Data extracted from a collection:
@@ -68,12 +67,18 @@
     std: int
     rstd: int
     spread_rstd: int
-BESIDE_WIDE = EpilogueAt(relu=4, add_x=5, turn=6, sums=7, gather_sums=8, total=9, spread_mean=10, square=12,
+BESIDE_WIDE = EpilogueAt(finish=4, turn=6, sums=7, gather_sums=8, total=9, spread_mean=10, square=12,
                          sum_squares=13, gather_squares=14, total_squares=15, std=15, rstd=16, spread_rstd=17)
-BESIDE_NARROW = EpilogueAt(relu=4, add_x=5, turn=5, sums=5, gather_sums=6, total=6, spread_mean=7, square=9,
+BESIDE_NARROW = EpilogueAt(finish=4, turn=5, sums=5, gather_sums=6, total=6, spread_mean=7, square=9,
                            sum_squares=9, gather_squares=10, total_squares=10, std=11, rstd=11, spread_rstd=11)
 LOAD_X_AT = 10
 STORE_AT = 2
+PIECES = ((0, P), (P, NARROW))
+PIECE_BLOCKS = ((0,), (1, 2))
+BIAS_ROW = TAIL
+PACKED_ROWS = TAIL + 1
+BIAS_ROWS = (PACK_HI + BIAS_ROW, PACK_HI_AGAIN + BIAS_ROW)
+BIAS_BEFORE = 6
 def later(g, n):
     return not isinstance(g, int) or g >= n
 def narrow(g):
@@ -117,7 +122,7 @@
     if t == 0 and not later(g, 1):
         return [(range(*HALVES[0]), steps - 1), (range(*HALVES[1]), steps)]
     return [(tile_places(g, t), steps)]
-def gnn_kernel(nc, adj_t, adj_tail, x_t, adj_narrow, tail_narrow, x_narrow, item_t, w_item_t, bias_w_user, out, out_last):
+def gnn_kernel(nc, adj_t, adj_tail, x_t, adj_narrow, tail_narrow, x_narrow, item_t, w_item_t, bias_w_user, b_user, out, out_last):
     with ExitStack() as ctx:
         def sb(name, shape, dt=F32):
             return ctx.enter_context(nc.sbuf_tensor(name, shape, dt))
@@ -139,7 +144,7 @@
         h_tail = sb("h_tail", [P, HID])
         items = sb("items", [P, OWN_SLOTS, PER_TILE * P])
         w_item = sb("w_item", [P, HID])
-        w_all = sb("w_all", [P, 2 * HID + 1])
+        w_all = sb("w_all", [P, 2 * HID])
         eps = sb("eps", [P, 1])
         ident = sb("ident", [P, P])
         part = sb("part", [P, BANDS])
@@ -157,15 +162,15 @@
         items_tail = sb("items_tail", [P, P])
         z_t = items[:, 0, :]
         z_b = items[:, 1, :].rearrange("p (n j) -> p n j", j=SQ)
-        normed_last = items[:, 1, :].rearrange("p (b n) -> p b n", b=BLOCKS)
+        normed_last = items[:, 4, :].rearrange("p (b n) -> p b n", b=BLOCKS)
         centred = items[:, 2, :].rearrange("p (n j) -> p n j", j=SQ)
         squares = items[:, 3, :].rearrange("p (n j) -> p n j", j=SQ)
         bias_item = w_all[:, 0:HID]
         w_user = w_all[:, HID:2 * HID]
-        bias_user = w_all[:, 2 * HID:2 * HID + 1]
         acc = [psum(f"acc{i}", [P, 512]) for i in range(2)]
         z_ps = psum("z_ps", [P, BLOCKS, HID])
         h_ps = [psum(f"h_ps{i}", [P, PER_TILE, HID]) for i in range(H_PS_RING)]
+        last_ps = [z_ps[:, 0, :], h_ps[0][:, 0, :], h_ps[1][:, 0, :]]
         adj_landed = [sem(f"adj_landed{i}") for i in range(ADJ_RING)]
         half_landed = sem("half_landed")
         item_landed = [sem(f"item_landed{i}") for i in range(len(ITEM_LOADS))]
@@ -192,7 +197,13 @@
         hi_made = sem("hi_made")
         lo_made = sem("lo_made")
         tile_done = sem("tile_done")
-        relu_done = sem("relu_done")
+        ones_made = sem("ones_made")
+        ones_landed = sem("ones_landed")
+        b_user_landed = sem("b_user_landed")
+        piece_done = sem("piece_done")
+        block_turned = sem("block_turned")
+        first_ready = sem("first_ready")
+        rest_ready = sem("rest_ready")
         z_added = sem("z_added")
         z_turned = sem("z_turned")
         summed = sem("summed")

### What you will do
Set down all of the entries exactly, please.

### Exercise result
@@ -68,12 +67,18 @@
     std: int
     rstd: int
     spread_rstd: int
-BESIDE_WIDE = EpilogueAt(relu=4, add_x=5, turn=6, sums=7, gather_sums=8, total=9, spread_mean=10, square=12,
+BESIDE_WIDE = EpilogueAt(finish=4, turn=6, sums=7, gather_sums=8, total=9, spread_mean=10, square=12,
                          sum_squares=13, gather_squares=14, total_squares=15, std=15, rstd=16, spread_rstd=17)
-BESIDE_NARROW = EpilogueAt(relu=4, add_x=5, turn=5, sums=5, gather_sums=6, total=6, spread_mean=7, square=9,
+BESIDE_NARROW = EpilogueAt(finish=4, turn=5, sums=5, gather_sums=6, total=6, spread_mean=7, square=9,
                            sum_squares=9, gather_squares=10, total_squares=10, std=11, rstd=11, spread_rstd=11)
 LOAD_X_AT = 10
 STORE_AT = 2
+PIECES = ((0, P), (P, NARROW))
+PIECE_BLOCKS = ((0,), (1, 2))
+BIAS_ROW = TAIL
+PACKED_ROWS = TAIL + 1
+BIAS_ROWS = (PACK_HI + BIAS_ROW, PACK_HI_AGAIN + BIAS_ROW)
+BIAS_BEFORE = 6
 def later(g, n):
     return not isinstance(g, int) or g >= n
 def narrow(g):
@@ -117,7 +122,7 @@
     if t == 0 and not later(g, 1):
         return [(range(*HALVES[0]), steps - 1), (range(*HALVES[1]), steps)]
     return [(tile_places(g, t), steps)]
-def gnn_kernel(nc, adj_t, adj_tail, x_t, adj_narrow, tail_narrow, x_narrow, item_t, w_item_t, bias_w_user, out, out_last):
+def gnn_kernel(nc, adj_t, adj_tail, x_t, adj_narrow, tail_narrow, x_narrow, item_t, w_item_t, bias_w_user, b_user, out, out_last):
     with ExitStack() as ctx:
         def sb(name, shape, dt=F32):
             return ctx.enter_context(nc.sbuf_tensor(name, shape, dt))
@@ -139,7 +144,7 @@
         h_tail = sb("h_tail", [P, HID])
         items = sb("items", [P, OWN_SLOTS, PER_TILE * P])
         w_item = sb("w_item", [P, HID])
-        w_all = sb("w_all", [P, 2 * HID + 1])
+        w_all = sb("w_all", [P, 2 * HID])
         eps = sb("eps", [P, 1])
         ident = sb("ident", [P, P])
         part = sb("part", [P, BANDS])
@@ -157,15 +162,15 @@
         items_tail = sb("items_tail", [P, P])
         z_t = items[:, 0, :]
         z_b = items[:, 1, :].rearrange("p (n j) -> p n j", j=SQ)
-        normed_last = items[:, 1, :].rearrange("p (b n) -> p b n", b=BLOCKS)
+        normed_last = items[:, 4, :].rearrange("p (b n) -> p b n", b=BLOCKS)
         centred = items[:, 2, :].rearrange("p (n j) -> p n j", j=SQ)
         squares = items[:, 3, :].rearrange("p (n j) -> p n j", j=SQ)
         bias_item = w_all[:, 0:HID]
         w_user = w_all[:, HID:2 * HID]
-        bias_user = w_all[:, 2 * HID:2 * HID + 1]
         acc = [psum(f"acc{i}", [P, 512]) for i in range(2)]
         z_ps = psum("z_ps", [P, BLOCKS, HID])
         h_ps = [psum(f"h_ps{i}", [P, PER_TILE, HID]) for i in range(H_PS_RING)]
+        last_ps = [z_ps[:, 0, :], h_ps[0][:, 0, :], h_ps[1][:, 0, :]]
         adj_landed = [sem(f"adj_landed{i}") for i in range(ADJ_RING)]
         half_landed = sem("half_landed")
         item_landed = [sem(f"item_landed{i}") for i in range(len(ITEM_LOADS))]
@@ -192,7 +197,13 @@
         hi_made = sem("hi_made")
         lo_made = sem("lo_made")
         tile_done = sem("tile_done")
-        relu_done = sem("relu_done")
+        ones_made = sem("ones_made")
+        ones_landed = sem("ones_landed")
+        b_user_landed = sem("b_user_landed")
+        piece_done = sem("piece_done")
+        block_turned = sem("block_turned")
+        first_ready = sem("first_ready")
+        rest_ready = sem("rest_ready")
         z_added = sem("z_added")
         z_turned = sem("z_turned")
         summed = sem("summed")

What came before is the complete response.